Circling back with 2020 high school grads to push college enrollment

School districts and colleges are reaching out to 2020 high school graduates whose postsecondary plans were disrupted by the pandemic in an effort to help them enroll.

Just under 63 percent of new high school graduates enrolled in college last fall, marking a 20-year low, The Wall Street Journal reports. That number likely decreased even further as the pandemic forced some enrolled students to pause their education shortly after matriculating. According to the National Student Clearinghouse Research Center, 727,000 fewer students were enrolled at U.S. colleges and universities this spring, compared with a year prior.

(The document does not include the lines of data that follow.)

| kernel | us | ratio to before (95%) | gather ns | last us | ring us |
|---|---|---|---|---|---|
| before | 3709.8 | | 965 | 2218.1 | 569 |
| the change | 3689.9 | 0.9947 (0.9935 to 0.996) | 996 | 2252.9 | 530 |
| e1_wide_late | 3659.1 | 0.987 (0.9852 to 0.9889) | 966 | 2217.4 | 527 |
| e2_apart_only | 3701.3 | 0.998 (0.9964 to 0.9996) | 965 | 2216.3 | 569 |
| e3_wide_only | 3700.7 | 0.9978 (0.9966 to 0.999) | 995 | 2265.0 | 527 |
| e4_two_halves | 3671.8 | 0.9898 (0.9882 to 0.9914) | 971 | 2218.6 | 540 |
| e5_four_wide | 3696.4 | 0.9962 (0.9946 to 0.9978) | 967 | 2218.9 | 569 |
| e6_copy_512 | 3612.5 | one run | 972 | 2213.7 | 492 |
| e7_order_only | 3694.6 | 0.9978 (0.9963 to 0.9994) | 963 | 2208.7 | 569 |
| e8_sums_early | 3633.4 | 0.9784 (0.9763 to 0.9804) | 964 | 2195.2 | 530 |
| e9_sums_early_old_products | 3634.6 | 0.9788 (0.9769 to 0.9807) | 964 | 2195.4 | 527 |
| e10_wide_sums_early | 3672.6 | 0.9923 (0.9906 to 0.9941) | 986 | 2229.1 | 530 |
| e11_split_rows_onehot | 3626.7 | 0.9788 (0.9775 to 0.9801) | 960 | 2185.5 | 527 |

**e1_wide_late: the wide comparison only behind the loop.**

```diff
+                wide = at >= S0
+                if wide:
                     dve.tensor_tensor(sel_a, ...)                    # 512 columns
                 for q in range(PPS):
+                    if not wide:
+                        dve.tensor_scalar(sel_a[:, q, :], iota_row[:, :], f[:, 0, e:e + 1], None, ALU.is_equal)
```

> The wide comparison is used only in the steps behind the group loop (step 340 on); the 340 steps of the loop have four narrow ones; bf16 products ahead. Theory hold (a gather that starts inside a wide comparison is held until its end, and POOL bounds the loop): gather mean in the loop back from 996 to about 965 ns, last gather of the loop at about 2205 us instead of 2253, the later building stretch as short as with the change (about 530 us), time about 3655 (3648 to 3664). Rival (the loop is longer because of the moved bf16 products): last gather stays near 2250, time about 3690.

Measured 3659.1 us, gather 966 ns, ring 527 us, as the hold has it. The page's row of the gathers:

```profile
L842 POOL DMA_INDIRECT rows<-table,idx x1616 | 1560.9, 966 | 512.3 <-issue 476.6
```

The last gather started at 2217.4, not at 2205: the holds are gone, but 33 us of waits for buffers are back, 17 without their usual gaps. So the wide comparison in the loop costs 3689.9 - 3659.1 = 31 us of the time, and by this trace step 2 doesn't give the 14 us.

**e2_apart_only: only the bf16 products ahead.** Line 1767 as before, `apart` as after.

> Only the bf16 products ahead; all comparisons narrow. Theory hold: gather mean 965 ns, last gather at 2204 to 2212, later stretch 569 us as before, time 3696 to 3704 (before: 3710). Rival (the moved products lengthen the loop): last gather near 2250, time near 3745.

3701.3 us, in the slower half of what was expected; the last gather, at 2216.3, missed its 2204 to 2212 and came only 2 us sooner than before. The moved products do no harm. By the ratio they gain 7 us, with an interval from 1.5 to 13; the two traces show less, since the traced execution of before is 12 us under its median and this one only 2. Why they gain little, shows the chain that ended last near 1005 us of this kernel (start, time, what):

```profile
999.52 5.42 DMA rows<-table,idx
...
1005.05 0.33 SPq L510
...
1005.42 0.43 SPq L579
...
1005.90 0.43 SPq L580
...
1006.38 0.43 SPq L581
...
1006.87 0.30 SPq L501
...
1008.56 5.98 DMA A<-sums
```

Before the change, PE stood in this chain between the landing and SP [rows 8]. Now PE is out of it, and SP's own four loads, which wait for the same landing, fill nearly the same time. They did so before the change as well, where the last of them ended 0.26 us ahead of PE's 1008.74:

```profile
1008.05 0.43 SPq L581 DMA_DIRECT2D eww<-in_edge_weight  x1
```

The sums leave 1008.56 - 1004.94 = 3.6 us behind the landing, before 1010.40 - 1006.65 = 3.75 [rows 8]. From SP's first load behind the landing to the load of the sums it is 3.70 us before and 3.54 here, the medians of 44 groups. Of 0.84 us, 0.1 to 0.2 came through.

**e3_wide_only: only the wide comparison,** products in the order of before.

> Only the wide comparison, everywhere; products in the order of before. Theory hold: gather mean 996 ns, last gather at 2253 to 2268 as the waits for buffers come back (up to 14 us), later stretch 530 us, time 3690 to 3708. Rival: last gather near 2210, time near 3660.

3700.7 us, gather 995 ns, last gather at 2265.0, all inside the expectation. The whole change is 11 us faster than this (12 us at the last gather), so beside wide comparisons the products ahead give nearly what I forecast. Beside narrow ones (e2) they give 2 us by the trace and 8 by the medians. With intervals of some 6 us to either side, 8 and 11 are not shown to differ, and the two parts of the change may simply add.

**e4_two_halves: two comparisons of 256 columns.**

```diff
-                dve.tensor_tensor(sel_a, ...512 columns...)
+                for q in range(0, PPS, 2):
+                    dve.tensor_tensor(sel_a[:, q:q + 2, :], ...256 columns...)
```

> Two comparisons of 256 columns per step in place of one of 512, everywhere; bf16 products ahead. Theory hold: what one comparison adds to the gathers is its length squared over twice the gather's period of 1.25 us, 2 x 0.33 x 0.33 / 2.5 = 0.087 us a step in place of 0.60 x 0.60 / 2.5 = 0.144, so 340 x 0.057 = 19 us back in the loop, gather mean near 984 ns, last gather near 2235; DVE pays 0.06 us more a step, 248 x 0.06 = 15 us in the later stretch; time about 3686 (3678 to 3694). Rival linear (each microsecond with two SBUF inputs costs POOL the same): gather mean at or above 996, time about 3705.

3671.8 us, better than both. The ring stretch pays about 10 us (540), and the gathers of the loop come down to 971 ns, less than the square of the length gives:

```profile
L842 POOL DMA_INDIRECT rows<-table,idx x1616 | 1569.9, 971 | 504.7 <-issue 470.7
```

Related: US college enrollment declined sharply this spring, report shows >

College access advocates looking to reverse that attrition say that time is of the essence. The longer students forego higher education, the more likely they are to lose contact with their high schools, become entrenched in the workforce, move, or lose interest in college.

The National Student Clearinghouse says it has seen a 50 percent increase in new requests for data from its Student Tracker, with which high schools can see college enrollment details for their graduates, including whether and where students enrolled, transferred, graduated, or dropped out.

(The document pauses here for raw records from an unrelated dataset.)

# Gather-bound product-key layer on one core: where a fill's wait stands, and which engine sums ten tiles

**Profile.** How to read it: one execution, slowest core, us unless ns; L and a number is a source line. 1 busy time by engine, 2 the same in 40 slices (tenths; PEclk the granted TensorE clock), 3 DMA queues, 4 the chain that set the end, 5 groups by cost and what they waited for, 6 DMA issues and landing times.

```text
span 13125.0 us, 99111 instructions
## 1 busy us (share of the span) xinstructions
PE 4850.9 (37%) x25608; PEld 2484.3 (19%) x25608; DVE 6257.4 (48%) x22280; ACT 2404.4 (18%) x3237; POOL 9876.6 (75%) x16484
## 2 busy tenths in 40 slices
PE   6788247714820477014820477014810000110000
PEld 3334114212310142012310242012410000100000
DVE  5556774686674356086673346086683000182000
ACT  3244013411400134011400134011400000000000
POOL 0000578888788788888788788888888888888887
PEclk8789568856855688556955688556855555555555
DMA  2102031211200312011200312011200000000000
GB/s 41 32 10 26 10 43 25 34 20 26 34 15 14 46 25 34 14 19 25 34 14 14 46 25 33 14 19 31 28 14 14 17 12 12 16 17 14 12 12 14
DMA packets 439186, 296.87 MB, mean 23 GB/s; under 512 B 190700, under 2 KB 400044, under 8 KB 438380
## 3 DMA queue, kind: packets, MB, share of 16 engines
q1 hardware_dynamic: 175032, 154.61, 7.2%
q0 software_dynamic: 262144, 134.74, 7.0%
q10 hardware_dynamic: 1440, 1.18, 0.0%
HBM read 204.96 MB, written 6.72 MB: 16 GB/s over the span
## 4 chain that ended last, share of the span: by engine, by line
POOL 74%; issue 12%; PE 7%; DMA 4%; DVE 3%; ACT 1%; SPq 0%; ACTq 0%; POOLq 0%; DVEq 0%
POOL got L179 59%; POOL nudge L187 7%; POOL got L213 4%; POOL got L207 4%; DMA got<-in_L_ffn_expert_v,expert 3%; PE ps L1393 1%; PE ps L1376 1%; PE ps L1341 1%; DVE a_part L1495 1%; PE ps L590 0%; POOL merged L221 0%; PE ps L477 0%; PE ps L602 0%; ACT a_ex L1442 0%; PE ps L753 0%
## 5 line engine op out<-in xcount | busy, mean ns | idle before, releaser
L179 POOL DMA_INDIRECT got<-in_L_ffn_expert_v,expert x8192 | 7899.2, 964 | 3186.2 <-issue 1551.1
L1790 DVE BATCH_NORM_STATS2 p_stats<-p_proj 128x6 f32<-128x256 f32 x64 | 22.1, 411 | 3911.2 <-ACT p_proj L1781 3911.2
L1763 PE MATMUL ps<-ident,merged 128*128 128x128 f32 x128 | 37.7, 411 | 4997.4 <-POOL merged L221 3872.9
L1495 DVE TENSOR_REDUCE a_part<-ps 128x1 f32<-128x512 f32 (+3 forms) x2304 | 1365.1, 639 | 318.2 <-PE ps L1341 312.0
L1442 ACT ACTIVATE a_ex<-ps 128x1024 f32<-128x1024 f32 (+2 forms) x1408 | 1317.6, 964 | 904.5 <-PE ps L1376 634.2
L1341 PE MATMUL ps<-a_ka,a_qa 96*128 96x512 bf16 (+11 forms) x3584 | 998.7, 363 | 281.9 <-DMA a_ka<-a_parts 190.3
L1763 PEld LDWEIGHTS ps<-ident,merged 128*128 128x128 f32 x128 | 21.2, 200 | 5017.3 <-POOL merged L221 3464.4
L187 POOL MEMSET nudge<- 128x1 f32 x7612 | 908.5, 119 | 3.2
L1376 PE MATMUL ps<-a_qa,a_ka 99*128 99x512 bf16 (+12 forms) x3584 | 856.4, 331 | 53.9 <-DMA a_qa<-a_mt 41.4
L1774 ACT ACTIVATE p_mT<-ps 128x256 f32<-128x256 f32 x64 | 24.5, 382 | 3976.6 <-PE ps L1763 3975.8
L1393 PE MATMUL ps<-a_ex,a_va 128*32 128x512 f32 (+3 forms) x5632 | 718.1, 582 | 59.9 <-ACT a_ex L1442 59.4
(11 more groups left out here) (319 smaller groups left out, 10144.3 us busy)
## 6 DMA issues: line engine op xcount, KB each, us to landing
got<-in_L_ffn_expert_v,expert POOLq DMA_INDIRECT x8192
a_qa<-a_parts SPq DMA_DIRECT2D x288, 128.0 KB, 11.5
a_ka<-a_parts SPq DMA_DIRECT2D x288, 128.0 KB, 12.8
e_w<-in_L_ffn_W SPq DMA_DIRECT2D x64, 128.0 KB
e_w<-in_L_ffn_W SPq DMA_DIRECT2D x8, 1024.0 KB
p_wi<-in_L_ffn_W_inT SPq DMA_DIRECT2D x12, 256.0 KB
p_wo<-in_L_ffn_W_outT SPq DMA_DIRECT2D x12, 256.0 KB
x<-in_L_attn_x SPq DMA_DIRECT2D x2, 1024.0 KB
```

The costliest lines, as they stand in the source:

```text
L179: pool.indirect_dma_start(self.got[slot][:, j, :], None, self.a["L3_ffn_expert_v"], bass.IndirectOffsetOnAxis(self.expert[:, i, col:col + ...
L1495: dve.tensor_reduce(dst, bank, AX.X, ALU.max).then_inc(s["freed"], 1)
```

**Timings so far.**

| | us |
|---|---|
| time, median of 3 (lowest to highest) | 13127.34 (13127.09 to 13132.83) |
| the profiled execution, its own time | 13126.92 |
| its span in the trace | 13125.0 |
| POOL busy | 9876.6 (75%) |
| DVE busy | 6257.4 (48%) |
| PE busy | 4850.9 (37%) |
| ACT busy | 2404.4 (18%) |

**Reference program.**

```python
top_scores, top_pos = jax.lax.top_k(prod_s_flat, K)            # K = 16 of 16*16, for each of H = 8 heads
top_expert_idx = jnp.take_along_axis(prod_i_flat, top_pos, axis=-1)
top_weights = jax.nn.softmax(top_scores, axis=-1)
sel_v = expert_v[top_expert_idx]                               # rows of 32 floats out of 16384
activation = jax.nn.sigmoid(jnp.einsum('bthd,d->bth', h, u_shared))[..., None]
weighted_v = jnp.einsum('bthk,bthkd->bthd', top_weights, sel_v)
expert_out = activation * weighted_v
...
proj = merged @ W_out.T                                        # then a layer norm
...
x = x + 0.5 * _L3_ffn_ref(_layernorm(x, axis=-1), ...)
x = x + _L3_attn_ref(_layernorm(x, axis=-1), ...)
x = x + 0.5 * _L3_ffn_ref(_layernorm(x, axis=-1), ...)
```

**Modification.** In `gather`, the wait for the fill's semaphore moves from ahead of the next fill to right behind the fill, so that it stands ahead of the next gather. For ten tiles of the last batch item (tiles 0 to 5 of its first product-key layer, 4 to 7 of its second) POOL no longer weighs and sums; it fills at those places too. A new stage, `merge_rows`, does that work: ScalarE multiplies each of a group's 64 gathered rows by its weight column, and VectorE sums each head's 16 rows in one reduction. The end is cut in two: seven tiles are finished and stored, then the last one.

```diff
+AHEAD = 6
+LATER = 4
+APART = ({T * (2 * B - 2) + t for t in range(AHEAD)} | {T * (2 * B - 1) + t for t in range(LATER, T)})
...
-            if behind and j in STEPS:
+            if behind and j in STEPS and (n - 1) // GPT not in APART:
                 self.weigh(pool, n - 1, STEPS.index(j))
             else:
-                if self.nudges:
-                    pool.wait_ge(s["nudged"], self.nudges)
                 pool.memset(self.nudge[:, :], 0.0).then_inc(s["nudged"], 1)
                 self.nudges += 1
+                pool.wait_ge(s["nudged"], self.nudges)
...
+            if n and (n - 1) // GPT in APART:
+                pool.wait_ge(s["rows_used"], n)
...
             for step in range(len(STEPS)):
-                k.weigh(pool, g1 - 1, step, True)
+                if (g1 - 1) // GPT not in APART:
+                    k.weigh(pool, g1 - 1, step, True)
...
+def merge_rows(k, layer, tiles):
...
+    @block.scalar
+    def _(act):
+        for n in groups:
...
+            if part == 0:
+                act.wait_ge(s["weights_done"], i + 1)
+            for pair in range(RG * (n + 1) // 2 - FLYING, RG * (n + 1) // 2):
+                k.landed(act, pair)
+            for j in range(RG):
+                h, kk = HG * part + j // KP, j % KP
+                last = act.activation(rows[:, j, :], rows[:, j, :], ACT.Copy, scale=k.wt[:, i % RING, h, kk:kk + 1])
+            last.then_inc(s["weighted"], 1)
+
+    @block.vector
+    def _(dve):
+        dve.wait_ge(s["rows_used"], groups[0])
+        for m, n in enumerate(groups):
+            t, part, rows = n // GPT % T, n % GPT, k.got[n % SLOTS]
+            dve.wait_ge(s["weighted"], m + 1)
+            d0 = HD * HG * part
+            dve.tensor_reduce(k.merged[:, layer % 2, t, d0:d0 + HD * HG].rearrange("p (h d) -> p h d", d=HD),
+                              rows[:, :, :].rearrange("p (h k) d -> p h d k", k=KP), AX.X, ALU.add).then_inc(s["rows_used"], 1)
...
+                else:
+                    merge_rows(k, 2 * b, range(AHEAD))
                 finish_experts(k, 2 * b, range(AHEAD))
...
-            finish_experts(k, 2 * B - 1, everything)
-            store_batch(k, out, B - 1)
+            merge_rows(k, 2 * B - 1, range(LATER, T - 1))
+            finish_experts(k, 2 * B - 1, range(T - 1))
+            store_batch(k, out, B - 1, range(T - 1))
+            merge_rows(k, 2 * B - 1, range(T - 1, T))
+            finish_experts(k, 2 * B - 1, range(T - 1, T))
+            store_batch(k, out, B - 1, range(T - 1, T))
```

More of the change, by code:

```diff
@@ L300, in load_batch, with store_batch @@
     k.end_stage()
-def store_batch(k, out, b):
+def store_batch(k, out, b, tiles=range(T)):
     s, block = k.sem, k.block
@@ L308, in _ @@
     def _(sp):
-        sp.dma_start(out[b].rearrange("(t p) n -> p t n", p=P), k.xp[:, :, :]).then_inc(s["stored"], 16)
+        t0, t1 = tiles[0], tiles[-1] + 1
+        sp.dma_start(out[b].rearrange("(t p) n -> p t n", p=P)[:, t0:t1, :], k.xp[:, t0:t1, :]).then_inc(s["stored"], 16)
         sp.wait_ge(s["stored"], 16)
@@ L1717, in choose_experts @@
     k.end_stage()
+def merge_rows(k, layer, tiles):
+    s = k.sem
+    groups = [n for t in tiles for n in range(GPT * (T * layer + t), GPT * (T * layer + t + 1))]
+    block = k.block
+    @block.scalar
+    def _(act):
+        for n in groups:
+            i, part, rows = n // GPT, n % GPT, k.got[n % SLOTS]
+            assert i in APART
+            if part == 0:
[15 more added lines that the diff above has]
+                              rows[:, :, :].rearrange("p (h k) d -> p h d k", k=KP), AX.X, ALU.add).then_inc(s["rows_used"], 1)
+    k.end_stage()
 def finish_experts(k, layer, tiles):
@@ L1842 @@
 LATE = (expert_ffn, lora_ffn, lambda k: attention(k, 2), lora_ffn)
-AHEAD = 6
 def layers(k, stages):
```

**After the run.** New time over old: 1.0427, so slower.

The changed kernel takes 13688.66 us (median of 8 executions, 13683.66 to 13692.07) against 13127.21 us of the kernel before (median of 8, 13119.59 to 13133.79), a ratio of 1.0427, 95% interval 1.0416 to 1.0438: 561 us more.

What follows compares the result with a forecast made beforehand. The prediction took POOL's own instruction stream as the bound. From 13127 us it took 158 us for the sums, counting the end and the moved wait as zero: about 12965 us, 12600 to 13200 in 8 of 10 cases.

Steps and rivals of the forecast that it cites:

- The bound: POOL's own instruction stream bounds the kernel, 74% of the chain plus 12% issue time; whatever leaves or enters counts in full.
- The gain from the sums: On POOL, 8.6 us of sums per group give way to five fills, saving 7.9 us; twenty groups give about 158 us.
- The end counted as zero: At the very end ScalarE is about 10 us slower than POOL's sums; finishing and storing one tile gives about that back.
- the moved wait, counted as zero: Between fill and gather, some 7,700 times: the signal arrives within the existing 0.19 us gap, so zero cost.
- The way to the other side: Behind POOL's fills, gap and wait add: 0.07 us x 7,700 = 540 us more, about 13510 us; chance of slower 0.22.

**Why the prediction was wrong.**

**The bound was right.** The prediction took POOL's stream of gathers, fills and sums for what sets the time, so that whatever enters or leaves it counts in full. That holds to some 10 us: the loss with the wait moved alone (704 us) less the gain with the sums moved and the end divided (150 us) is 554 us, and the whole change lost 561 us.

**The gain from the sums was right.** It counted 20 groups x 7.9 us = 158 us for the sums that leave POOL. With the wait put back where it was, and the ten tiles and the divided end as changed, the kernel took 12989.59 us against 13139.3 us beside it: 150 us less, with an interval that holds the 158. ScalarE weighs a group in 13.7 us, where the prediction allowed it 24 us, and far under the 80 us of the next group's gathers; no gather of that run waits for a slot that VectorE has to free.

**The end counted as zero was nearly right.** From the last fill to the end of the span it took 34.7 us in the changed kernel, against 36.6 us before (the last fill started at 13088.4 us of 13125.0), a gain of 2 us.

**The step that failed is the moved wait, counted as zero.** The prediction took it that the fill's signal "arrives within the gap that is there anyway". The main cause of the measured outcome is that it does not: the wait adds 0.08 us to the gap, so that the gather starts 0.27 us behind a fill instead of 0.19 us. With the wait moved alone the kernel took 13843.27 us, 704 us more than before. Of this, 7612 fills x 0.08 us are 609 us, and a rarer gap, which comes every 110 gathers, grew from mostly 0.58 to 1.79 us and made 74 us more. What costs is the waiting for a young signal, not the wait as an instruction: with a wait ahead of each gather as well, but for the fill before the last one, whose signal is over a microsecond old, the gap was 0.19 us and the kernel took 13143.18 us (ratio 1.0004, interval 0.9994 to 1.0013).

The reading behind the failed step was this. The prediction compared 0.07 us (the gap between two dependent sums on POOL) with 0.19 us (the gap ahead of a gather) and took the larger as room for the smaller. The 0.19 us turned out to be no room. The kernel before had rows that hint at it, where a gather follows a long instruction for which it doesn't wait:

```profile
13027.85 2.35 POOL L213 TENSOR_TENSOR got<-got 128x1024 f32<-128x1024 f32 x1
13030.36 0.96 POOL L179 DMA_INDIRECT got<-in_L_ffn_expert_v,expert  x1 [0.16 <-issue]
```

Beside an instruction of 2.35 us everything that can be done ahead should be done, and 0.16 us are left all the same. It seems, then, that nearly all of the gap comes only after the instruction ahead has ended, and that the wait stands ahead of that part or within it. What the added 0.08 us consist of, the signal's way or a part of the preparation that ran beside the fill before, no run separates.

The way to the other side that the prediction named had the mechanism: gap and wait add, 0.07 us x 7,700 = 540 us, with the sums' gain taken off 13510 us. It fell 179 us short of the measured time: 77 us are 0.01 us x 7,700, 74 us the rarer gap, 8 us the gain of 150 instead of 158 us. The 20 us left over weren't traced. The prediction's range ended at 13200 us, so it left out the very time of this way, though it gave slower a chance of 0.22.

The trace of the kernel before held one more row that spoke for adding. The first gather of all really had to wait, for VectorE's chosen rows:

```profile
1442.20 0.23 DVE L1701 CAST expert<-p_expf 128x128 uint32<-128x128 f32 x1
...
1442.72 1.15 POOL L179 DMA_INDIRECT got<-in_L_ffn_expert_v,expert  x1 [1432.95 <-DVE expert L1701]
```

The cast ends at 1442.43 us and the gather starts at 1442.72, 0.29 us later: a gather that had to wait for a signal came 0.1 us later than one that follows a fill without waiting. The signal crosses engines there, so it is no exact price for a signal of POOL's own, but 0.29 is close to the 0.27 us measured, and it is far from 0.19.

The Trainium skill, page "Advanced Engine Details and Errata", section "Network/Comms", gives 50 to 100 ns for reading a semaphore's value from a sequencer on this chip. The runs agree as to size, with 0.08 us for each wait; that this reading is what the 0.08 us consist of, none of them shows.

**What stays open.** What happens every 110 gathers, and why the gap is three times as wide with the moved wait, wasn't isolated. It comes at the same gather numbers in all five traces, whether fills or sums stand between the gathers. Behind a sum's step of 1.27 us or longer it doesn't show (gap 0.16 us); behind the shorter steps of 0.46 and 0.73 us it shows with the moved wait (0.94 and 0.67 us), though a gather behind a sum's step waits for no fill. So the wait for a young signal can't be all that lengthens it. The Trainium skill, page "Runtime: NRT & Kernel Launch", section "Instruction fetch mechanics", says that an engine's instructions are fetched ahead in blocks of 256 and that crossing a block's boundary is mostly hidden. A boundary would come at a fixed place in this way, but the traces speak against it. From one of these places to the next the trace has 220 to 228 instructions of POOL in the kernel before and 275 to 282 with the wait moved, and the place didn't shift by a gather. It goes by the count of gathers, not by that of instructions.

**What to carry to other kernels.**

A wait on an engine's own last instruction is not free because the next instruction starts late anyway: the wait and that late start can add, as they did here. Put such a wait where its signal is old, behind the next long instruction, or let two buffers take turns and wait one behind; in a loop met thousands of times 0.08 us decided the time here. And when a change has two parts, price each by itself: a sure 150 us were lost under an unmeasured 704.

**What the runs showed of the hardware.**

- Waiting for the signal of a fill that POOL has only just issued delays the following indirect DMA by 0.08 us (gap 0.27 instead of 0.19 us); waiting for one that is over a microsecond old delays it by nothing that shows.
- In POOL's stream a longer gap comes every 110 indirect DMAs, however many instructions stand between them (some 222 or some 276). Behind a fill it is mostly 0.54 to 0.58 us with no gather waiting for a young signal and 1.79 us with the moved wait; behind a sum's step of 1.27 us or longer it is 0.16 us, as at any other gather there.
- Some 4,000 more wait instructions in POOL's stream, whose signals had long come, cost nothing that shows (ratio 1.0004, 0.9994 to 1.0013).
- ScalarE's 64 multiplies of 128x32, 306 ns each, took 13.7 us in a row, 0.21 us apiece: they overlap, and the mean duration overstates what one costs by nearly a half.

Communities, school districts take action

The Nashville, Tennessee-based nonprofit Oasis Center, which focuses in part on college and career access, has requested Student Tracker data for graduates of its 11 partner high schools, hoping to follow up with some of the many Nashville-area seniors who never enrolled in college after graduating in spring 2020.

“The stakes are huge,” Lee Gray, the Oasis Center’s senior director of education and advocacy, told the Journal. “If we don’t do our jobs to the point of exhaustion, just to have a conversation about where they’re at and where they want to go, and is education still a part of their plan, it’s going to be a huge failure.”

Officials from Springfield Public Schools in Massachusetts similarly are matching Student Tracker records against what seniors had told their schools about their post-secondary plans. Just 37 percent of the district’s graduating class of 2020 enrolled in college, compared with 45 percent in 2019.

In Riverside County, California, education leaders are hoping that one-on-one interventions from high school counselors can help recent graduates overcome the hurdles preventing their college enrollment. The College Comeback program—which launched this May and is thought to be the first of its kind in the state—deploys six counselors for 25 hours a week to contact members of the class of 2020.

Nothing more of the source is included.